| Input records |
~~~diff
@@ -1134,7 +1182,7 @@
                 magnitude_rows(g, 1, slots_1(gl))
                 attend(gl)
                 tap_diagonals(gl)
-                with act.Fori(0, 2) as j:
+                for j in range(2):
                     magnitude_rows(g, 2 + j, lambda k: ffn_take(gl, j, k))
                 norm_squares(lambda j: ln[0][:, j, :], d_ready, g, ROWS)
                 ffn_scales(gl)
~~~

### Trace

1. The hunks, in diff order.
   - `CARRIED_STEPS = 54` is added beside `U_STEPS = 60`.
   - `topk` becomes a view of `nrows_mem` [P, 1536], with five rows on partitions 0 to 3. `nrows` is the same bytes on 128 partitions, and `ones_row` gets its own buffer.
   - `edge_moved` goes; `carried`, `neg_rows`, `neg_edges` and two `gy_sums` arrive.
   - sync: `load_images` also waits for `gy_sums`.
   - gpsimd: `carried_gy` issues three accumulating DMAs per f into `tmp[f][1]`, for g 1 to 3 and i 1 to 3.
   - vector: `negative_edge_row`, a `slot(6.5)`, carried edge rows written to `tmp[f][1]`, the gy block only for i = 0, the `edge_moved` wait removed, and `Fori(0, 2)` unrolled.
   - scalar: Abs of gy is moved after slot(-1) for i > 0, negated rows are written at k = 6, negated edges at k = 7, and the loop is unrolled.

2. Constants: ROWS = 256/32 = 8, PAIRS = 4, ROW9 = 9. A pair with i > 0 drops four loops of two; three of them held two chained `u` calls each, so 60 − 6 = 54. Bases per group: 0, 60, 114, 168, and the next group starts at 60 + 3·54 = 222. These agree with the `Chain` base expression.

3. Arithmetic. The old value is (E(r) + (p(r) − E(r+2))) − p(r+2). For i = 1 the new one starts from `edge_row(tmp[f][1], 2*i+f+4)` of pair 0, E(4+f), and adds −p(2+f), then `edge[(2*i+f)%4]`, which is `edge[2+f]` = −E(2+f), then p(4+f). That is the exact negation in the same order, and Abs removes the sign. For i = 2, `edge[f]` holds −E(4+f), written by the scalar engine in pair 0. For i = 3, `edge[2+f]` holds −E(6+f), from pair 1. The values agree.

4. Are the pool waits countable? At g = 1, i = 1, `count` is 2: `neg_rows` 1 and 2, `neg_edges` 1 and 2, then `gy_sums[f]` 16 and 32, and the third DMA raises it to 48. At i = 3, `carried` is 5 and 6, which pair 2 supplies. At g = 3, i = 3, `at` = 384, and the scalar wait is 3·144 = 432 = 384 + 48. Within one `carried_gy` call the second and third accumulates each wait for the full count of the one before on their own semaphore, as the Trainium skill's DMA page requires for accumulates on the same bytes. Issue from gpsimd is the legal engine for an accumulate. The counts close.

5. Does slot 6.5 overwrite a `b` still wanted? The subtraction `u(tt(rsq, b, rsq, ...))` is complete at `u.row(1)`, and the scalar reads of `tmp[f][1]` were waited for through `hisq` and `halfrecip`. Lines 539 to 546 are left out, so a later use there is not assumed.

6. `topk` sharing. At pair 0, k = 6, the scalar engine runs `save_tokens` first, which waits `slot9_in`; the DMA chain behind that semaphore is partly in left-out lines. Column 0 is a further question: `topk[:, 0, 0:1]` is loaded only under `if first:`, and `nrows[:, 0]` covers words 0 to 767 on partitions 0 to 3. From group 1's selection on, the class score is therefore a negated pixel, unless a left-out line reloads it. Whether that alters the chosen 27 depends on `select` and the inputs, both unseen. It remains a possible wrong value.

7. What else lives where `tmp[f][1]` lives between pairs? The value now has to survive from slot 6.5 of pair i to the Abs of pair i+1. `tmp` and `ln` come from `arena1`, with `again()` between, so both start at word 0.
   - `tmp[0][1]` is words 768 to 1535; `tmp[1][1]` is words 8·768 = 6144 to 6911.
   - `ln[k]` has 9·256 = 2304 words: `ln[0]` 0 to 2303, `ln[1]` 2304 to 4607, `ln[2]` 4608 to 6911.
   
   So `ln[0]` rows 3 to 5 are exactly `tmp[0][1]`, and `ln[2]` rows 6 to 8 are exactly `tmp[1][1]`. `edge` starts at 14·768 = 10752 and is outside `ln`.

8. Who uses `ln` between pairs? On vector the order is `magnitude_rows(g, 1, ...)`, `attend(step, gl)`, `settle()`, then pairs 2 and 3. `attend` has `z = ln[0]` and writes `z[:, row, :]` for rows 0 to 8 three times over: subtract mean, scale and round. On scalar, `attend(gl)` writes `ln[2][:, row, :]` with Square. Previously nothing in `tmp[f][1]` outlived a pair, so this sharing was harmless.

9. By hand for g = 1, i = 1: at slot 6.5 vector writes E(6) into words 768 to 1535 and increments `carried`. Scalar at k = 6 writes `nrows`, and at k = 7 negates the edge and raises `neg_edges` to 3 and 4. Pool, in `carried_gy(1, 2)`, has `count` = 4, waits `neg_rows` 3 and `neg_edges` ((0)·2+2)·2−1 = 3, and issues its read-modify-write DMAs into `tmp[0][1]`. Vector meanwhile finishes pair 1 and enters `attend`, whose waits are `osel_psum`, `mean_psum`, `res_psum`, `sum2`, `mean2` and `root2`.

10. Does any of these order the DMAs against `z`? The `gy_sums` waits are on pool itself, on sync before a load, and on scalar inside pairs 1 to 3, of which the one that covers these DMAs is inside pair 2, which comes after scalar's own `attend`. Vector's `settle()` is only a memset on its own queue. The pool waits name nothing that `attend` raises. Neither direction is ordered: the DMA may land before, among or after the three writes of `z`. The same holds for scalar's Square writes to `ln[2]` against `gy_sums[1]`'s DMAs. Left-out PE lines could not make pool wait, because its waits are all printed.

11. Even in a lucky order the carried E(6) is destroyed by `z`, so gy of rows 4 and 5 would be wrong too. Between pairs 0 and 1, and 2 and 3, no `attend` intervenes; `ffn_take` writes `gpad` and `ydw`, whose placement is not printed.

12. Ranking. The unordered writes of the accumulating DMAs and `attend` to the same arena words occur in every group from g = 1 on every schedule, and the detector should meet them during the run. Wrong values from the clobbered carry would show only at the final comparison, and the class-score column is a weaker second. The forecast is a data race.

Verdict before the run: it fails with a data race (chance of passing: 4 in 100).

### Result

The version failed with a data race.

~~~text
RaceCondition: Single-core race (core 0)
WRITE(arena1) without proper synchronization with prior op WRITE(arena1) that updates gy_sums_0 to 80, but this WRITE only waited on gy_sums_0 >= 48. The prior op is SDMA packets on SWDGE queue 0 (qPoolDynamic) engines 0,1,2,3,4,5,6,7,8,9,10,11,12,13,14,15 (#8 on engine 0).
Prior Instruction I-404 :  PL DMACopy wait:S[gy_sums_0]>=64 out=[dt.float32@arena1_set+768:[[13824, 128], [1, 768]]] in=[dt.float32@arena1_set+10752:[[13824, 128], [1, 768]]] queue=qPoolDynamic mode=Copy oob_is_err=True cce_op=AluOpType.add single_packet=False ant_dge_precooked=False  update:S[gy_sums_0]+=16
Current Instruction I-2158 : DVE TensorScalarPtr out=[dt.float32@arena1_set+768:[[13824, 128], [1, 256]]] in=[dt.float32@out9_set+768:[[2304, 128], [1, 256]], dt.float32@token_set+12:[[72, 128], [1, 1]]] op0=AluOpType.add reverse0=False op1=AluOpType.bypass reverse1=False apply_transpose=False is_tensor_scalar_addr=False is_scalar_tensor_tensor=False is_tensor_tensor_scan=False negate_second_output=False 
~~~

| Problem requirements |
The full listing above is to be copied exactly, line for line.

| Final answer |
~~~diff
@@ -1134,7 +1182,7 @@
                 magnitude_rows(g, 1, slots_1(gl))
                 attend(gl)
                 tap_diagonals(gl)
-                with act.Fori(0, 2) as j:
+                for j in range(2):
                     magnitude_rows(g, 2 + j, lambda k: ffn_take(gl, j, k))
                 norm_squares(lambda j: ln[0][:, j, :], d_ready, g, ROWS)
                 ffn_scales(gl)
~~~

### Trace

1. The hunks, in diff order.
   - `CARRIED_STEPS = 54` is added beside `U_STEPS = 60`.
   - `topk` becomes a view of `nrows_mem` [P, 1536], with five rows on partitions 0 to 3. `nrows` is the same bytes on 128 partitions, and `ones_row` gets its own buffer.
   - `edge_moved` goes; `carried`, `neg_rows`, `neg_edges` and two `gy_sums` arrive.
   - sync: `load_images` also waits for `gy_sums`.
   - gpsimd: `carried_gy` issues three accumulating DMAs per f into `tmp[f][1]`, for g 1 to 3 and i 1 to 3.
   - vector: `negative_edge_row`, a `slot(6.5)`, carried edge rows written to `tmp[f][1]`, the gy block only for i = 0, the `edge_moved` wait removed, and `Fori(0, 2)` unrolled.
   - scalar: Abs of gy is moved after slot(-1) for i > 0, negated rows are written at k = 6, negated edges at k = 7, and the loop is unrolled.

2. Constants: ROWS = 256/32 = 8, PAIRS = 4, ROW9 = 9. A pair with i > 0 drops four loops of two; three of them held two chained `u` calls each, so 60 − 6 = 54. Bases per group: 0, 60, 114, 168, and the next group starts at 60 + 3·54 = 222. These agree with the `Chain` base expression.

3. Arithmetic. The old value is (E(r) + (p(r) − E(r+2))) − p(r+2). For i = 1 the new one starts from `edge_row(tmp[f][1], 2*i+f+4)` of pair 0, E(4+f), and adds −p(2+f), then `edge[(2*i+f)%4]`, which is `edge[2+f]` = −E(2+f), then p(4+f). That is the exact negation in the same order, and Abs removes the sign. For i = 2, `edge[f]` holds −E(4+f), written by the scalar engine in pair 0. For i = 3, `edge[2+f]` holds −E(6+f), from pair 1. The values agree.

4. Are the pool waits countable? At g = 1, i = 1, `count` is 2: `neg_rows` 1 and 2, `neg_edges` 1 and 2, then `gy_sums[f]` 16 and 32, and the third DMA raises it to 48. At i = 3, `carried` is 5 and 6, which pair 2 supplies. At g = 3, i = 3, `at` = 384, and the scalar wait is 3·144 = 432 = 384 + 48. Within one `carried_gy` call the second and third accumulates each wait for the full count of the one before on their own semaphore, as the Trainium skill's DMA page requires for accumulates on the same bytes. Issue from gpsimd is the legal engine for an accumulate. The counts close.

5. Does slot 6.5 overwrite a `b` still wanted? The subtraction `u(tt(rsq, b, rsq, ...))` is complete at `u.row(1)`, and the scalar reads of `tmp[f][1]` were waited for through `hisq` and `halfrecip`. Lines 539 to 546 are left out, so a later use there is not assumed.

6. `topk` sharing. At pair 0, k = 6, the scalar engine runs `save_tokens` first, which waits `slot9_in`; the DMA chain behind that semaphore is partly in left-out lines. Column 0 is a further question: `topk[:, 0, 0:1]` is loaded only under `if first:`, and `nrows[:, 0]` covers words 0 to 767 on partitions 0 to 3. From group 1's selection on, the class score is therefore a negated pixel, unless a left-out line reloads it. Whether that alters the chosen 27 depends on `select` and the inputs, both unseen. It remains a possible wrong value.

7. What else lives where `tmp[f][1]` lives between pairs? The value now has to survive from slot 6.5 of pair i to the Abs of pair i+1. `tmp` and `ln` come from `arena1`, with `again()` between, so both start at word 0.
   - `tmp[0][1]` is words 768 to 1535; `tmp[1][1]` is words 8·768 = 6144 to 6911.
   - `ln[k]` has 9·256 = 2304 words: `ln[0]` 0 to 2303, `ln[1]` 2304 to 4607, `ln[2]` 4608 to 6911.
   
   So `ln[0]` rows 3 to 5 are exactly `tmp[0][1]`, and `ln[2]` rows 6 to 8 are exactly `tmp[1][1]`. `edge` starts at 14·768 = 10752 and is outside `ln`.

8. Who uses `ln` between pairs? On vector the order is `magnitude_rows(g, 1, ...)`, `attend(step, gl)`, `settle()`, then pairs 2 and 3. `attend` has `z = ln[0]` and writes `z[:, row, :]` for rows 0 to 8 three times over: subtract mean, scale and round. On scalar, `attend(gl)` writes `ln[2][:, row, :]` with Square. Previously nothing in `tmp[f][1]` outlived a pair, so this sharing was harmless.

9. By hand for g = 1, i = 1: at slot 6.5 vector writes E(6) into words 768 to 1535 and increments `carried`. Scalar at k = 6 writes `nrows`, and at k = 7 negates the edge and raises `neg_edges` to 3 and 4. Pool, in `carried_gy(1, 2)`, has `count` = 4, waits `neg_rows` 3 and `neg_edges` ((0)·2+2)·2−1 = 3, and issues its read-modify-write DMAs into `tmp[0][1]`. Vector meanwhile finishes pair 1 and enters `attend`, whose waits are `osel_psum`, `mean_psum`, `res_psum`, `sum2`, `mean2` and `root2`.

10. Does any of these order the DMAs against `z`? The `gy_sums` waits are on pool itself, on sync before a load, and on scalar inside pairs 1 to 3, of which the one that covers these DMAs is inside pair 2, which comes after scalar's own `attend`. Vector's `settle()` is only a memset on its own queue. The pool waits name nothing that `attend` raises. Neither direction is ordered: the DMA may land before, among or after the three writes of `z`. The same holds for scalar's Square writes to `ln[2]` against `gy_sums[1]`'s DMAs. Left-out PE lines could not make pool wait, because its waits are all printed.

11. Even in a lucky order the carried E(6) is destroyed by `z`, so gy of rows 4 and 5 would be wrong too. Between pairs 0 and 1, and 2 and 3, no `attend` intervenes; `ffn_take` writes `gpad` and `ydw`, whose placement is not printed.

12. Ranking. The unordered writes of the accumulating DMAs and `attend` to the same arena words occur in every group from g = 1 on every schedule, and the detector should meet them during the run. Wrong values from the clobbered carry would show only at the final comparison, and the class-score column is a weaker second. The forecast is a data race.

Verdict before the run: it fails with a data race (chance of passing: 4 in 100).

### Result

The version failed with a data race.

~~~text
RaceCondition: Single-core race (core 0)
WRITE(arena1) without proper synchronization with prior op WRITE(arena1) that updates gy_sums_0 to 80, but this WRITE only waited on gy_sums_0 >= 48. The prior op is SDMA packets on SWDGE queue 0 (qPoolDynamic) engines 0,1,2,3,4,5,6,7,8,9,10,11,12,13,14,15 (#8 on engine 0).
Prior Instruction I-404 :  PL DMACopy wait:S[gy_sums_0]>=64 out=[dt.float32@arena1_set+768:[[13824, 128], [1, 768]]] in=[dt.float32@arena1_set+10752:[[13824, 128], [1, 768]]] queue=qPoolDynamic mode=Copy oob_is_err=True cce_op=AluOpType.add single_packet=False ant_dge_precooked=False  update:S[gy_sums_0]+=16
Current Instruction I-2158 : DVE TensorScalarPtr out=[dt.float32@arena1_set+768:[[13824, 128], [1, 256]]] in=[dt.float32@out9_set+768:[[2304, 128], [1, 256]], dt.float32@token_set+12:[[72, 128], [1, 1]]] op0=AluOpType.add reverse0=False op1=AluOpType.bypass reverse1=False apply_transpose=False is_tensor_scalar_addr=False is_scalar_tensor_tensor=False is_tensor_tensor_scan=False negate_second_output=False 
~~~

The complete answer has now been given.